Other reviews have reiterated the same concerns.
“[Lee] Hall’s script mildly pokes fun at courtly pomposity, while eventually treating the relationship between Victoria and Karim as a balanced friendship—when surely the truth was more difficult,” wrote Dave Calhoun for TimeOut London. “It’s pretty obvious where the power lies here, yet most of the complexities are sidelined…This is kid-gloves historical storytelling.
“…[T]he central relationship in ‘Victoria & Abdul’ never pretends to be one of equals,” wrote Owen Gleiberman for Variety. “Abdul, as a man, remains dutiful, devoted, saintly, obsequious, servile. Maybe that’s accurate, maybe not, but in a mainstream middlebrow drama coming out in 2017, it gives one a bit of pause, because it reinforces a point-of-view toward the British colonization of India that comes off as myopic, and, frankly, a little too old-fashioned for comfort.”

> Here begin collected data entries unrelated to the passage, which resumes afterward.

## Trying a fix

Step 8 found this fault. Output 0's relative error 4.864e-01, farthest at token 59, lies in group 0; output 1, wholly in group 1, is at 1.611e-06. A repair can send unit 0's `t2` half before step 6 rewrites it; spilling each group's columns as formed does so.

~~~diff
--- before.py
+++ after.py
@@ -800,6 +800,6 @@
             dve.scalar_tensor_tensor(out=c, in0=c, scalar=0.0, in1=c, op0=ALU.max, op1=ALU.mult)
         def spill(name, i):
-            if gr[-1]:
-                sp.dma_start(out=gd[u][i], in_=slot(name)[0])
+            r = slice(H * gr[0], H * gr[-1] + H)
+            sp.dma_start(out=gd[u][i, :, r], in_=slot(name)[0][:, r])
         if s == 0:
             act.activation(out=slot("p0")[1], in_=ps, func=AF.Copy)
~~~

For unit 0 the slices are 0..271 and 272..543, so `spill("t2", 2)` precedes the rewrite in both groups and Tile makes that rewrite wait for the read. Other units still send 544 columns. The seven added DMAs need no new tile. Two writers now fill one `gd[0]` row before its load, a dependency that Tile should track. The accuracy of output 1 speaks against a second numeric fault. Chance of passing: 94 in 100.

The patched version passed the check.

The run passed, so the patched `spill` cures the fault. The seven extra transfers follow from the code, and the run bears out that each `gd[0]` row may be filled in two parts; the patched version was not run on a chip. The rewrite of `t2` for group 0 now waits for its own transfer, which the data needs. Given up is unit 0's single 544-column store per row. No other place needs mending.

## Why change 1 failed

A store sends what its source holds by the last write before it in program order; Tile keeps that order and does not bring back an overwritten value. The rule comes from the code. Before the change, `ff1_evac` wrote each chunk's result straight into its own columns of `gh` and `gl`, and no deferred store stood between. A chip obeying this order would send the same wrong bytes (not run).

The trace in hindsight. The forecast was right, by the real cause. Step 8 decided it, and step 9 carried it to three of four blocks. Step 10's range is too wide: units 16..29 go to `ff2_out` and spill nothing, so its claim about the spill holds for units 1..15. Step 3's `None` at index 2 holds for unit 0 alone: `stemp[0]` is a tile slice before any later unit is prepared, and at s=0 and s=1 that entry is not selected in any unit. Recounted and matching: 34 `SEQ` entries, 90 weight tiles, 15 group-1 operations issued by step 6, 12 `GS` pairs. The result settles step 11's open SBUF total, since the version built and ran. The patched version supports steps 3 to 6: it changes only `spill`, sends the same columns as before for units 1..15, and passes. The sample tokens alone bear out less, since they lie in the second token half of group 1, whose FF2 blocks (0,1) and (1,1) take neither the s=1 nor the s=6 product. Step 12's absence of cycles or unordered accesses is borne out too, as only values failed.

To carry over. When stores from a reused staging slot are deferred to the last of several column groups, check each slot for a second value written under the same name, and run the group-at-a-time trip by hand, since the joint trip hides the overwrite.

If there’s any reason for me to watch this film, it’d only be to support Fazal in the hopes that my watching the film would keep Hollywood interested in him and could eventually propel him to other American films. Fazal has already starred in Furious 7, which has cemented him as an international star, but a film like Victoria and Abdul could push him even further in the stratosphere. Fazal himelf seems to agree.
“I definitely feel they [Hollywood] have an eye and they have a democratic eye for talent. We’re making some great stuff here as well,” said Fazal to News18.com. “I speak for a lot of Indian actors—the new actors and the actors who have been there and doing their job and who [are] far better than so many others, that yes, Hollywood is opening up and globalizing.”
“I’m not giving them credit because they were closed up for a long time themselves but I think now because they follow protocols, they know they can’t mess with stuff. They can’t have a blonde play a Chinese woman! James Bond today can be a black person playing or a person of any colour playing. They’ve become open to that world.
What would be great if there could be a film exploring the life of Abdul as a person instead of the role he played in Queen Victoria’s life, as if he’s a talking object. However, maybe Victoria and Abdul is the launching pad for Fazal in a number of exciting roles, such as James Bond, a Star Wars Jedi, or anyone else that has been relegated to white Hollywood. So it goes.
Victoria and Abdul will be in theaters in NY and LA September 22, and will expand to more theaters September 29 and October 2.